**HOW TO COMPLETE THIS TASK**
When you reach the line containing "Can another wait" in the records below, start copying exactly, and stop once you have copied the line containing "SemaphoreRace: SP (I-87)".

(Data extracted from a collection)

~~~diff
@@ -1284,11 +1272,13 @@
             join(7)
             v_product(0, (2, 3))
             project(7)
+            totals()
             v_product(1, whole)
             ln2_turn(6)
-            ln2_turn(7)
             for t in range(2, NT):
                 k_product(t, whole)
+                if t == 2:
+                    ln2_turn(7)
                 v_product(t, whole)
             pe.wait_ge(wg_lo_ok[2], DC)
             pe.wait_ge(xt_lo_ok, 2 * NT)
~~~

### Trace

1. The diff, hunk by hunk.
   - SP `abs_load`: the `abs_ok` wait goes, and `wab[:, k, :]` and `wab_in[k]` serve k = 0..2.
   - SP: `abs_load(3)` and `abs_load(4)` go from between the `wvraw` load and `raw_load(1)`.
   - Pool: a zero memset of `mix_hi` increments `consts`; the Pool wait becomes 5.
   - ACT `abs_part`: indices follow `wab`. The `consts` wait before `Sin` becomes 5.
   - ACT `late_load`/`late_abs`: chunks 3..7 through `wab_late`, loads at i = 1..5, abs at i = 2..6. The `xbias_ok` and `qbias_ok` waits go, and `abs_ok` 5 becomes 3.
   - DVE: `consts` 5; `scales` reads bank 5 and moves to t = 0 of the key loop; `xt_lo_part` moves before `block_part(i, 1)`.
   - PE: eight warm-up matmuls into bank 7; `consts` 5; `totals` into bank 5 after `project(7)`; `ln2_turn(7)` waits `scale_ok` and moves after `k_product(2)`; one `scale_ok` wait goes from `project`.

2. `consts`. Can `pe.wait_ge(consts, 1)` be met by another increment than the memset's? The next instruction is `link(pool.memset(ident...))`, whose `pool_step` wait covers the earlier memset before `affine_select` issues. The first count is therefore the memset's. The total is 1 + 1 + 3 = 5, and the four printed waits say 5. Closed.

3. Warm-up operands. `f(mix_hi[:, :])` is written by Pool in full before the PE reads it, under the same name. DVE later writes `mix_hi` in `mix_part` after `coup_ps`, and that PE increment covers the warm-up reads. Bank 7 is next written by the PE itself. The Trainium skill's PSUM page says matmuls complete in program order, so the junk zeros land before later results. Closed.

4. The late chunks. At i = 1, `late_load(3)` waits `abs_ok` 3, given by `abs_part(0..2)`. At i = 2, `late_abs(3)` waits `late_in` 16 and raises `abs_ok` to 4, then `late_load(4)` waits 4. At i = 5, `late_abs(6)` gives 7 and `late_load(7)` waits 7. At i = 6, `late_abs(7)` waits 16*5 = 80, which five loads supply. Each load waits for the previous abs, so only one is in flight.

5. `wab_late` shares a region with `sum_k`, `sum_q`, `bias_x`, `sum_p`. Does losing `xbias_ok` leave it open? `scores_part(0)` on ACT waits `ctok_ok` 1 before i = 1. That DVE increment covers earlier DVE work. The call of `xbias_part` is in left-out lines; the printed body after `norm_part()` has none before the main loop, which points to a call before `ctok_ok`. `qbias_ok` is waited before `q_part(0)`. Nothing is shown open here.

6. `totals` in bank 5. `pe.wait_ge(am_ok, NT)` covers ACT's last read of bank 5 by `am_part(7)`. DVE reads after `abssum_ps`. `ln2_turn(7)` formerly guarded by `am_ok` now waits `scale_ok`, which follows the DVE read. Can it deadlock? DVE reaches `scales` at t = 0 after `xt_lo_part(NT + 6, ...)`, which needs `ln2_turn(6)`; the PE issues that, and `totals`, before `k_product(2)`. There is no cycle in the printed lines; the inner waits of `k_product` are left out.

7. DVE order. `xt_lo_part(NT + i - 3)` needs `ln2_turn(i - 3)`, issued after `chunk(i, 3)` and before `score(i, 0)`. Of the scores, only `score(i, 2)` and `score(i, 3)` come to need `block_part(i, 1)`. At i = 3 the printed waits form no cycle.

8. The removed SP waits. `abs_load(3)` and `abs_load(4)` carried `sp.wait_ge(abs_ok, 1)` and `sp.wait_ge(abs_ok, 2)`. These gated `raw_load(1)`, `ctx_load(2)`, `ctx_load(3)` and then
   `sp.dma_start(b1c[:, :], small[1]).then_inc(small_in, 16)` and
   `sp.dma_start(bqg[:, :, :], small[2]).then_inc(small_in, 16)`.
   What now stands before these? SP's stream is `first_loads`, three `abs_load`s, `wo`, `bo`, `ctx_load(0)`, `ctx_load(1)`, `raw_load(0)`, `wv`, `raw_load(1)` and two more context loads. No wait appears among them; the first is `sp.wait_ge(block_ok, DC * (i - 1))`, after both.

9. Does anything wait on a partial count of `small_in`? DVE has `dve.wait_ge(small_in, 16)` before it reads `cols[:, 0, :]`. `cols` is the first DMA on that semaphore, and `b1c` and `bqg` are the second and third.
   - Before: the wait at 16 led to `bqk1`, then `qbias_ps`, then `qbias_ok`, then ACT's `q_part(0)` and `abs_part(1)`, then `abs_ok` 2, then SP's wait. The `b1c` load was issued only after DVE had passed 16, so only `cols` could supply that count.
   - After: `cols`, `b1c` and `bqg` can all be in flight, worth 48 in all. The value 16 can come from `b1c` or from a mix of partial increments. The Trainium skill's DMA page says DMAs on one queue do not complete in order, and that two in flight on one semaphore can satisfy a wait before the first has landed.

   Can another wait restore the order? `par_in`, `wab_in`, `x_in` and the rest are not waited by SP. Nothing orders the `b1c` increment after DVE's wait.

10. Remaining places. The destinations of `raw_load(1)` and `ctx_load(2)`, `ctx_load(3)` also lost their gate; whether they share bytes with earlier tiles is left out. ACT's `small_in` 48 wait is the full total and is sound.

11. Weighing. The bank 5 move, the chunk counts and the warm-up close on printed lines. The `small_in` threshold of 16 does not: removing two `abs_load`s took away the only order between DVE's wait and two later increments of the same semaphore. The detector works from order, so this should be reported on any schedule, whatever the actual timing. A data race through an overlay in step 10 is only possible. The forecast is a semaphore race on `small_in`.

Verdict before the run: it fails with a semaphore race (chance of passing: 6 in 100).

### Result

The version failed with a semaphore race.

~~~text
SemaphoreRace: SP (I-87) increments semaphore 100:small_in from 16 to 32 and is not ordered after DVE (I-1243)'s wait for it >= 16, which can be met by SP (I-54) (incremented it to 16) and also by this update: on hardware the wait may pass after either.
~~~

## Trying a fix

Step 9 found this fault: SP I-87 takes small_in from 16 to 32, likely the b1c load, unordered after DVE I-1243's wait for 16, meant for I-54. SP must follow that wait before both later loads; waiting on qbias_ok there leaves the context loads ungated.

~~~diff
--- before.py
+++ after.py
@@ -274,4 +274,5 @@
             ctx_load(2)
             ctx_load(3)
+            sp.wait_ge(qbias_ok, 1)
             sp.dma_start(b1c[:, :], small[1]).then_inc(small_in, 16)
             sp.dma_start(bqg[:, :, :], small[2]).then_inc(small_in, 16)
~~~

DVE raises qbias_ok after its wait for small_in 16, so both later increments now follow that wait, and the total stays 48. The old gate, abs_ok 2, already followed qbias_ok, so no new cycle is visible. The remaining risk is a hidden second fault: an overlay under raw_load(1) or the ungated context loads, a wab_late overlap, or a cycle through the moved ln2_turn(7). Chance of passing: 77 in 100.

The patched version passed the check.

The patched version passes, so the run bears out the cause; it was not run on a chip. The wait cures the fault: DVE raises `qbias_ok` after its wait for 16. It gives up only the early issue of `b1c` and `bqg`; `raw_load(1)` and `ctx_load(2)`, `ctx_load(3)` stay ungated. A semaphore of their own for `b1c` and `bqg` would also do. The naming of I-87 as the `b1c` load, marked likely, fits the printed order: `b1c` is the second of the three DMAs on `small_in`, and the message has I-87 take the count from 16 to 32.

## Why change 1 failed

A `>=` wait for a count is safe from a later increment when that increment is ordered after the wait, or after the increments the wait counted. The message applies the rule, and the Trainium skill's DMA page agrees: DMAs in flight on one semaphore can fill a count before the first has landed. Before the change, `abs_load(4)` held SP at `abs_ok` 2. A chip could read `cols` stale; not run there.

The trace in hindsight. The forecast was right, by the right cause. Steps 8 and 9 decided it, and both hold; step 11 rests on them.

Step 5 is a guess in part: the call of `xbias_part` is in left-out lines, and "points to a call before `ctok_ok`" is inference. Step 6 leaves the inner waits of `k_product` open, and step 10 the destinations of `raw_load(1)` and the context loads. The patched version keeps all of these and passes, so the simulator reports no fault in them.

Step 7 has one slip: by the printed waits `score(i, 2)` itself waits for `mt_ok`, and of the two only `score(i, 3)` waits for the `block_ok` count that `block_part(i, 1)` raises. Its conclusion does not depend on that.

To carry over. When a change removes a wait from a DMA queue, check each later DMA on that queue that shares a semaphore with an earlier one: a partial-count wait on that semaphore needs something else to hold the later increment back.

**FINISHED TASK**
   Can another wait restore the order? `par_in`, `wab_in`, `x_in` and the rest are not waited by SP. Nothing orders the `b1c` increment after DVE's wait.

10. Remaining places. The destinations of `raw_load(1)` and `ctx_load(2)`, `ctx_load(3)` also lost their gate; whether they share bytes with earlier tiles is left out. ACT's `small_in` 48 wait is the full total and is sound.

11. Weighing. The bank 5 move, the chunk counts and the warm-up close on printed lines. The `small_in` threshold of 16 does not: removing two `abs_load`s took away the only order between DVE's wait and two later increments of the same semaphore. The detector works from order, so this should be reported on any schedule, whatever the actual timing. A data race through an overlay in step 10 is only possible. The forecast is a semaphore race on `small_in`.

Verdict before the run: it fails with a semaphore race (chance of passing: 6 in 100).

### Result

The version failed with a semaphore race.

~~~text
SemaphoreRace: SP (I-87) increments semaphore 100:small_in from 16 to 32 and is not ordered after DVE (I-1243)'s wait for it >= 16, which can be met by SP (I-54) (incremented it to 16) and also by this update: on hardware the wait may pass after either.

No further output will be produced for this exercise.